Regards sur le monde indien
Présente dans tous les départements de collections de la Bibliothèque à travers peintures, manuscrits, livres, costumes ou maquettes d’opéra, l’Inde est à l’honneur dans la Rotonde du musée jusqu’au 6 avril 2025.
On doit à Louis XV d’avoir constitué une collection indienne à Paris. Le roi chargea en effet son bibliothécaire, l’abbé Jean-Paul Bignon, de réunir un ensemble de manuscrits représentatifs des littératures de l’Inde. Les pères jésuites en poste au Bengale et au Tamil Nadu parvinrent à acquérir et à faire copier des textes importants. Parmi les trois cents manuscrits envoyés à Paris dans les années 1730 figure la première copie conservée en Europe du Rigveda, texte fondateur du brahmanisme.
Des collections prestigieuses
La seconde moitié du XVIIIe siècle vit les collections s’enrichir de dons prestigieux, comme en témoigne la collection de peintures et de manuscrits enluminés rassemblée par Jean-Baptiste Gentil. Militaire éclairé, amateur d’art et de belles-lettres, Gentil s’était mis au service des princes de l’Inde du Nord. Ses relations lui permirent d’acquérir de nombreuses peintures représentatives des différentes écoles stylistiques. Elles constituent aujourd’hui le cœur des collections de peinture indienne où se côtoient scènes de genre, portraits de cour, dessins d’architecture et planches botaniques.
Les épopées, sources d’inspiration
Parmi les œuvres littéraires fondatrices de la culture indienne, les deux épopées du Mahâbhârata et du Râmâyana font figure d’inépuisables sources d’inspiration. Composées en sanskrit aux premiers siècles de notre ère, elles renferment une multitude d’histoires qui ont alimenté la composition d’œuvres littéraires, la production de scènes peintes ou la création de pièces pour le théâtre d’ombres. Relevant de la mémoire collective, ces histoires ont également inspiré librettistes et dramaturges, jusqu’à la célèbre adaptation du Mahâbhârata par Peter Brook présentée pour la première fois en 1985 au Festival d’Avignon. Tirée d’un épisode de cette vaste épopée, l’histoire de Shakuntalâ en est un parfait exemple. Adaptée en pièce de théâtre par le poète indien Kâlidâsa au Ve siècle, elle fut éditée et traduite en français par Antoine Léonard Chézy en 1820 à partir d’un manuscrit conservé à la BnF. La pièce bouleversa l’Europe romantique qui s’en empara pour monter ballets et opéras.

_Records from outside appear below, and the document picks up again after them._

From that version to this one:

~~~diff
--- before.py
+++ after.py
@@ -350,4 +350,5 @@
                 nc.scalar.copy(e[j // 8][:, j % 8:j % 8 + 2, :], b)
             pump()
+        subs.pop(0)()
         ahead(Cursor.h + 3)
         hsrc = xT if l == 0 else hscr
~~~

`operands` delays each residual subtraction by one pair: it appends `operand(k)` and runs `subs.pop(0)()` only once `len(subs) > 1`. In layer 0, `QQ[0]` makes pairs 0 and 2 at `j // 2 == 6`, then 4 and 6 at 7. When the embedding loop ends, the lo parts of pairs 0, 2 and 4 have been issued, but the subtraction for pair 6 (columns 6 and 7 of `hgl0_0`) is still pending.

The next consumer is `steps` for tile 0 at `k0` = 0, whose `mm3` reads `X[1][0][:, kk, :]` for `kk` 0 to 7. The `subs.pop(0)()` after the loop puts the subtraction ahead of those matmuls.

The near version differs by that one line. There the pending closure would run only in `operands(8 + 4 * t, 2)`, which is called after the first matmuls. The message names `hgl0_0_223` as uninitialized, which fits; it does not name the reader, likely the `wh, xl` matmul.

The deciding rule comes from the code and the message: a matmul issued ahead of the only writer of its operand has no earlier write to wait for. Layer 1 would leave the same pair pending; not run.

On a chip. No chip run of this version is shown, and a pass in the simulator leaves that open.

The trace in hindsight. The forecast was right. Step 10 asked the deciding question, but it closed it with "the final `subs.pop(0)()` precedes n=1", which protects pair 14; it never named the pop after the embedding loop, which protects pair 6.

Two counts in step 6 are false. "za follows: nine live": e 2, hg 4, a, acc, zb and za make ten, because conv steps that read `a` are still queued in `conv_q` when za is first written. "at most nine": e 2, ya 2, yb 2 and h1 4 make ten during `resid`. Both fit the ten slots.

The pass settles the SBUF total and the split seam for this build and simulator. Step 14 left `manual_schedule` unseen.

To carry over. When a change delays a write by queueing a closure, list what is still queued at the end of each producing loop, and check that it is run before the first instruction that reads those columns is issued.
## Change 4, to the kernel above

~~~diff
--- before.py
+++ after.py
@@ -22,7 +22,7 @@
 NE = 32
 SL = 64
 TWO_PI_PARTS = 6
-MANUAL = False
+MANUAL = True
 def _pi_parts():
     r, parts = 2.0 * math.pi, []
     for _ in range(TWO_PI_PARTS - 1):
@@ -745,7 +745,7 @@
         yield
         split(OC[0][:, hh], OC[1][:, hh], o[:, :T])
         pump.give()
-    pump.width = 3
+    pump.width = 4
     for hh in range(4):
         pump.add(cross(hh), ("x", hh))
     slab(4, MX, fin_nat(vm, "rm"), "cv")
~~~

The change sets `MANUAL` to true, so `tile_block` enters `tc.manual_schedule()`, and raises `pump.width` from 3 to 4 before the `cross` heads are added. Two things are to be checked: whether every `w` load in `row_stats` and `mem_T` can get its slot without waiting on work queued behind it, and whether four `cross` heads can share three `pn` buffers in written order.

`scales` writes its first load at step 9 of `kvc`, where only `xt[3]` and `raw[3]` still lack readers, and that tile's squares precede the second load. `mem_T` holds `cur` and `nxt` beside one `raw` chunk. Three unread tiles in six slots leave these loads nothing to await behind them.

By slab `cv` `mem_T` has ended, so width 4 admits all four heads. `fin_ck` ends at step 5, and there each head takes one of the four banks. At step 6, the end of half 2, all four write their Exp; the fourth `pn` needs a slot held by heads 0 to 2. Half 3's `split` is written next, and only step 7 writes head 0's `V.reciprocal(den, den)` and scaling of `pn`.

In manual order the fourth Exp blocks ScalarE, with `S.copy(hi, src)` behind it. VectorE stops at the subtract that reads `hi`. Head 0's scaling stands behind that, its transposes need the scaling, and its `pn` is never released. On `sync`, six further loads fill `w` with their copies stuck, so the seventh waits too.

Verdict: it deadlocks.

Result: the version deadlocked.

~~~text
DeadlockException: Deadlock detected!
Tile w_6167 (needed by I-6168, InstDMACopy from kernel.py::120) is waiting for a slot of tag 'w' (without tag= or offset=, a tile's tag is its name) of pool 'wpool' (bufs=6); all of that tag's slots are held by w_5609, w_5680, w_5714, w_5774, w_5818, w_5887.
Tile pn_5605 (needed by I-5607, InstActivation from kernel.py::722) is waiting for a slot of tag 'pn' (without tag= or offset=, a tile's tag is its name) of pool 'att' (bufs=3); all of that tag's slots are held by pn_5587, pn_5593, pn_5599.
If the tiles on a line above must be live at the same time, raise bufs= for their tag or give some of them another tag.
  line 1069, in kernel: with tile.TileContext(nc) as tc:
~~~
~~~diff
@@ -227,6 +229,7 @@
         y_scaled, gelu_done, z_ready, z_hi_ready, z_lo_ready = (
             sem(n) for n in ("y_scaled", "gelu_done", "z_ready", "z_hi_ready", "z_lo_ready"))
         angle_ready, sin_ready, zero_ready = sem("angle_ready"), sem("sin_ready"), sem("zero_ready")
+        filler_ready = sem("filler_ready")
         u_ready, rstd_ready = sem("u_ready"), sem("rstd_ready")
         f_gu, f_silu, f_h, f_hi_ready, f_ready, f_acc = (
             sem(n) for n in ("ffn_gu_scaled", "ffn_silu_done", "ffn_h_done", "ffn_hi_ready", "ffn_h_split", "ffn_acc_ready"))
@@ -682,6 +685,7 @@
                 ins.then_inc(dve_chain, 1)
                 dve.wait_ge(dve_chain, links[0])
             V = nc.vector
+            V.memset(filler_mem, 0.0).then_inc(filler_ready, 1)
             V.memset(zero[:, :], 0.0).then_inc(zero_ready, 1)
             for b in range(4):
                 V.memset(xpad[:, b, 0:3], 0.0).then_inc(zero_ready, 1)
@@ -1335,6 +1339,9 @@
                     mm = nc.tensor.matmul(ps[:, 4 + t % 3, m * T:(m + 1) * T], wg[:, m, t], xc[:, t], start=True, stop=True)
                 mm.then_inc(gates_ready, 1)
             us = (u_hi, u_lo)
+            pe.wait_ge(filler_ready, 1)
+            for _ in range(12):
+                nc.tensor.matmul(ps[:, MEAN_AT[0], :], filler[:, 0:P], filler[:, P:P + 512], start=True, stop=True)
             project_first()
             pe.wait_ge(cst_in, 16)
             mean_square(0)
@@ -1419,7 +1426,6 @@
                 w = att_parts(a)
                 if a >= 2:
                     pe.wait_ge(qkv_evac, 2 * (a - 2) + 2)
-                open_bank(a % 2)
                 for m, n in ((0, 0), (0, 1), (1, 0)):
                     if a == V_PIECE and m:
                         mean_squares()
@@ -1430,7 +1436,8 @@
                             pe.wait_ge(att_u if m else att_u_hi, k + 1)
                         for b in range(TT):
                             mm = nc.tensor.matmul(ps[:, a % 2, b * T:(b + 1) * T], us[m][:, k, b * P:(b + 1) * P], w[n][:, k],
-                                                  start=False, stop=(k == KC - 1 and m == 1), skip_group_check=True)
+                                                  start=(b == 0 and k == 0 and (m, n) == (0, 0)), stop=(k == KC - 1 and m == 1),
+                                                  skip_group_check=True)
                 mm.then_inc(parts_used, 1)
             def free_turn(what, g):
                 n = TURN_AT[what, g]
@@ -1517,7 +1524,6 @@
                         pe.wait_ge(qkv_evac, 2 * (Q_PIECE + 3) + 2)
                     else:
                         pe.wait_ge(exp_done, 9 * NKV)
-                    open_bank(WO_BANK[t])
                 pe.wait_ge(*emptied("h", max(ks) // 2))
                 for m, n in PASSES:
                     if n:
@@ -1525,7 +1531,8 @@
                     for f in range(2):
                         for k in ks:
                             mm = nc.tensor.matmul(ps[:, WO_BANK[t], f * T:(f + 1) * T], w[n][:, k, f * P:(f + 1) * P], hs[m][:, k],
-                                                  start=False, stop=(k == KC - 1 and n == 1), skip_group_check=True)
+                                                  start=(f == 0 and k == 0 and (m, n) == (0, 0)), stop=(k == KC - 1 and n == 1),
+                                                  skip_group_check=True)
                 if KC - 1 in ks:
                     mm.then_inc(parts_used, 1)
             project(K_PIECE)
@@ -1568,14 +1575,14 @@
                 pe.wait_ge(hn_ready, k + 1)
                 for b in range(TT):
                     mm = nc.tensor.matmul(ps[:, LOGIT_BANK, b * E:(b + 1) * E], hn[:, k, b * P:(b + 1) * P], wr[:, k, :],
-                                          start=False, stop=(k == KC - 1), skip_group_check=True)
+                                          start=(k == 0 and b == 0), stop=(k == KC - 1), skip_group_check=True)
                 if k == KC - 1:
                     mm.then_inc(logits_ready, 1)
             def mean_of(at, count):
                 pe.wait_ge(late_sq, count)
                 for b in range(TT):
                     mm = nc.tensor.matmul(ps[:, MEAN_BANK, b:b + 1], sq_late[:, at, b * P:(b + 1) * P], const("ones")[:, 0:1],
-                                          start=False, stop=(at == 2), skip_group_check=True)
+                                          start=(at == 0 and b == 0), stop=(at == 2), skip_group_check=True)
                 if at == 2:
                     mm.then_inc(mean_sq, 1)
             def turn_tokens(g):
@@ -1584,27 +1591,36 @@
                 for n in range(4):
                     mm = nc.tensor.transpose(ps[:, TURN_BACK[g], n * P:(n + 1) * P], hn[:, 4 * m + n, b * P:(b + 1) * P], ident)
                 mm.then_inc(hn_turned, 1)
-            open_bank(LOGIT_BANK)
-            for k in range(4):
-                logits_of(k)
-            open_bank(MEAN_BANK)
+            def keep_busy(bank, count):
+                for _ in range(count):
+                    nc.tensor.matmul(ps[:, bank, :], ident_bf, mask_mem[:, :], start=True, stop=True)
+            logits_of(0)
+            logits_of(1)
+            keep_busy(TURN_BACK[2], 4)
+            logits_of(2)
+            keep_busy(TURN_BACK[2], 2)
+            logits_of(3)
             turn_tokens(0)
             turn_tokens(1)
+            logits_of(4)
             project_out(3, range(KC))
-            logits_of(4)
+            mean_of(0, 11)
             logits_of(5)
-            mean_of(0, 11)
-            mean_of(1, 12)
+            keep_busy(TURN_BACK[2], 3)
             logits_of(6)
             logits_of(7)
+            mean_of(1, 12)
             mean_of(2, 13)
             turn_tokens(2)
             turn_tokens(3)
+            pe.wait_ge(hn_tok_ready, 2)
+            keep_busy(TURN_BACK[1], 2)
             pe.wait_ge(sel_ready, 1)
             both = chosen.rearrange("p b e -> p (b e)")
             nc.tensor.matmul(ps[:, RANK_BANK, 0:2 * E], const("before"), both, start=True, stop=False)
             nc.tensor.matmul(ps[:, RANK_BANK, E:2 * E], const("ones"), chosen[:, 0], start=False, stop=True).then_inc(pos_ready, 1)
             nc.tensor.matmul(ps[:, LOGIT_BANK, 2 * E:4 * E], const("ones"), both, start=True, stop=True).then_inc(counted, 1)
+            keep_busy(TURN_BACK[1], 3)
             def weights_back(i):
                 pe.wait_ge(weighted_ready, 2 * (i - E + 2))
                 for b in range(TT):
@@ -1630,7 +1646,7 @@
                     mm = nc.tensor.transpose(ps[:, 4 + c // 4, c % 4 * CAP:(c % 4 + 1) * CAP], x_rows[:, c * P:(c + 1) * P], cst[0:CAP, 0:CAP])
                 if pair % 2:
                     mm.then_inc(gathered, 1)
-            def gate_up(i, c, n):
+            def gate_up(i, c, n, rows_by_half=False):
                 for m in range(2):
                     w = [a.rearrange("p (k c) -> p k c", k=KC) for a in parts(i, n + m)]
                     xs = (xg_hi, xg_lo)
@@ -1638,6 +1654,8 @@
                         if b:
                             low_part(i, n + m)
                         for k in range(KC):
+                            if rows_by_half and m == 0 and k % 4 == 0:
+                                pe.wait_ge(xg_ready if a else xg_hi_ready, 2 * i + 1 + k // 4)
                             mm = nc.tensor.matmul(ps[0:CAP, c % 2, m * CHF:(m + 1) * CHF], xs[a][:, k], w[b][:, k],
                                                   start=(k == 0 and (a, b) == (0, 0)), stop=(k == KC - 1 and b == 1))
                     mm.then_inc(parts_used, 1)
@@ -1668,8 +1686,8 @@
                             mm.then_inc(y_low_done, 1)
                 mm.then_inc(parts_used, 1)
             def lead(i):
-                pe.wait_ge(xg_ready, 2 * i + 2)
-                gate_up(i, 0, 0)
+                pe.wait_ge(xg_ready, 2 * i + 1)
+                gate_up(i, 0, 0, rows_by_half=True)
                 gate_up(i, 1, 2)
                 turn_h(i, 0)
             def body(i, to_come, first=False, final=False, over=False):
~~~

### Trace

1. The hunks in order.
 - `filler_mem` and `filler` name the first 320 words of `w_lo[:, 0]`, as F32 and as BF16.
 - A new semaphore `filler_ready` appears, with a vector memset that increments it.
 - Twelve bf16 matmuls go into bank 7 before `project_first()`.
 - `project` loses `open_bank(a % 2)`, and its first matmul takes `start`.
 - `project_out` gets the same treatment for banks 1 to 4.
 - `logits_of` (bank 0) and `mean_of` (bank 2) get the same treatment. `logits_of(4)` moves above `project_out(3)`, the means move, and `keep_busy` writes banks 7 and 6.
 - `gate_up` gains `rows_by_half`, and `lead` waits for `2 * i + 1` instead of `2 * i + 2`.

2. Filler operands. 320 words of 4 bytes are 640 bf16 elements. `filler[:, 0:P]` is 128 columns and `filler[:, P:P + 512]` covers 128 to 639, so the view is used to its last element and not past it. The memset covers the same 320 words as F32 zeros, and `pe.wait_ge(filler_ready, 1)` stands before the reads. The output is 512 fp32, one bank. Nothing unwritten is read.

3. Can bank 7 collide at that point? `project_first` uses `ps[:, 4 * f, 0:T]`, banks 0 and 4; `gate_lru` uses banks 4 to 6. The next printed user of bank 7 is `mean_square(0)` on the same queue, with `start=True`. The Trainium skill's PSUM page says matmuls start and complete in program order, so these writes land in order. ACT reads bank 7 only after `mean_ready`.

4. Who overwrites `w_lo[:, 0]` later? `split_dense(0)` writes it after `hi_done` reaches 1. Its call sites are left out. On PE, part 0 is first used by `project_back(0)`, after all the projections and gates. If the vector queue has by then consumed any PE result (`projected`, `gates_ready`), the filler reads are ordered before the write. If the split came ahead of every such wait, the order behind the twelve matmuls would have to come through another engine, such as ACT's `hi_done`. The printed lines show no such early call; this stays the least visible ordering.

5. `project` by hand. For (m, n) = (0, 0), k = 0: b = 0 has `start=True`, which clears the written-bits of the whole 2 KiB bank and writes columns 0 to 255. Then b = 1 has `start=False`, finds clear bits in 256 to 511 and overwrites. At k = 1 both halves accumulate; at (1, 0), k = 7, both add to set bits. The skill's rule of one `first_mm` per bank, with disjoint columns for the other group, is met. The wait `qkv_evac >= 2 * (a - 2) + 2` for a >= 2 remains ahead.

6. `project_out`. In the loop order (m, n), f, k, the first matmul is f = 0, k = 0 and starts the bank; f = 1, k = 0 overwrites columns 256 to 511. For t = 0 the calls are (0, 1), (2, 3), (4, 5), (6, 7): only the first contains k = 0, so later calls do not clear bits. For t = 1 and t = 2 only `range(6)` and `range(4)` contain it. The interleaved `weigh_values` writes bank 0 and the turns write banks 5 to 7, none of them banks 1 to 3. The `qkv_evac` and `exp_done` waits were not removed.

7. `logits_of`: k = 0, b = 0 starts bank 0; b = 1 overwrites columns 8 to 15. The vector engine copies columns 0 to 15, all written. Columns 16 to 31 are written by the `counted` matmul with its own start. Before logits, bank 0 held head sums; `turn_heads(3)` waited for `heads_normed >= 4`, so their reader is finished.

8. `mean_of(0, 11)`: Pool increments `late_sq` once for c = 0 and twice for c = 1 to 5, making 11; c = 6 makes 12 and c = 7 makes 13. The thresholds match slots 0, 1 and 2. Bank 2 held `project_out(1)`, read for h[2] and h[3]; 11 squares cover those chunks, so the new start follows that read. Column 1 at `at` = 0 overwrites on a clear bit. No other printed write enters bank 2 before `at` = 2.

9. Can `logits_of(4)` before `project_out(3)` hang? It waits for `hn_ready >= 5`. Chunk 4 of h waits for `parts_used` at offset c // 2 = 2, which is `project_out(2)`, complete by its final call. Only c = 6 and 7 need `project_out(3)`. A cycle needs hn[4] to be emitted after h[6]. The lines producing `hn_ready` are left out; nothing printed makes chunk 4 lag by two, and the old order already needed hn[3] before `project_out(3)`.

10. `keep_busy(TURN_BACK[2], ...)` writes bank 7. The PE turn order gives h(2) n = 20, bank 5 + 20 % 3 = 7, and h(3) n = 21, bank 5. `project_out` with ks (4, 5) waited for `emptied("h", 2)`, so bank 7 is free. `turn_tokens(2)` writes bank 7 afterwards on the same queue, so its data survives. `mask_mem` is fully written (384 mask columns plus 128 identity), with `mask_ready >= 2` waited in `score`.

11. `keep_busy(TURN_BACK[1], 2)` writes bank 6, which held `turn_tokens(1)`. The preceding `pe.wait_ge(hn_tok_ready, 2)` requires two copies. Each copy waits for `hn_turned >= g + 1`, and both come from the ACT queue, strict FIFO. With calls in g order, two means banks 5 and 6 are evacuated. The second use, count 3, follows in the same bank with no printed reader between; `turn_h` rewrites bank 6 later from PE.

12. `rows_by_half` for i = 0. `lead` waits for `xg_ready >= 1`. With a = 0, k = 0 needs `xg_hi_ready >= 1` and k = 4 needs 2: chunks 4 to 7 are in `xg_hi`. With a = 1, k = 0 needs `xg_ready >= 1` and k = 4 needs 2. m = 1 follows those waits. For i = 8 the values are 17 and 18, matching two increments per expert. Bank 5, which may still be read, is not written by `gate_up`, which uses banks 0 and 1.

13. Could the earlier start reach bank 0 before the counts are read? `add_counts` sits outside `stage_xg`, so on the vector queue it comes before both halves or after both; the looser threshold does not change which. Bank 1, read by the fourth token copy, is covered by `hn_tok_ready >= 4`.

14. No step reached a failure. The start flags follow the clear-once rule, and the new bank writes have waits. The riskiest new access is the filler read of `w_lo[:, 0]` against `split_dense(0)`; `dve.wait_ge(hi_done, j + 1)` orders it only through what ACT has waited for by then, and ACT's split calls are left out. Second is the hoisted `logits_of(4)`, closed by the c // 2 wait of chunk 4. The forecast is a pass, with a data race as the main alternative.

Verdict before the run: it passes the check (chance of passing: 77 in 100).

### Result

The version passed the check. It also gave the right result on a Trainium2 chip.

Miroir d’une Inde multiculturelle
La richesse des collections indiennes de la BnF reflète la diversité culturelle qui caractérise ce vaste pays. Aux 3 500 manuscrits rédigés dans de nombreuses langues indiennes viennent s’ajouter 2 500 peintures, les premières photographies prises dans les temples du Sud, les monnaies et objets archéologiques collectés au XIXe siècle, les enregistrements sonores des râgas indiens, ou encore les costumes de scène conçus pour la danseuse franco-indienne Nyota Inyoka. Le choix d’œuvres présentées dans la Rotonde du musée jusqu’en avril prochain permet de porter un regard nouveau sur le monde indien, sujet d’étude et de ravissement.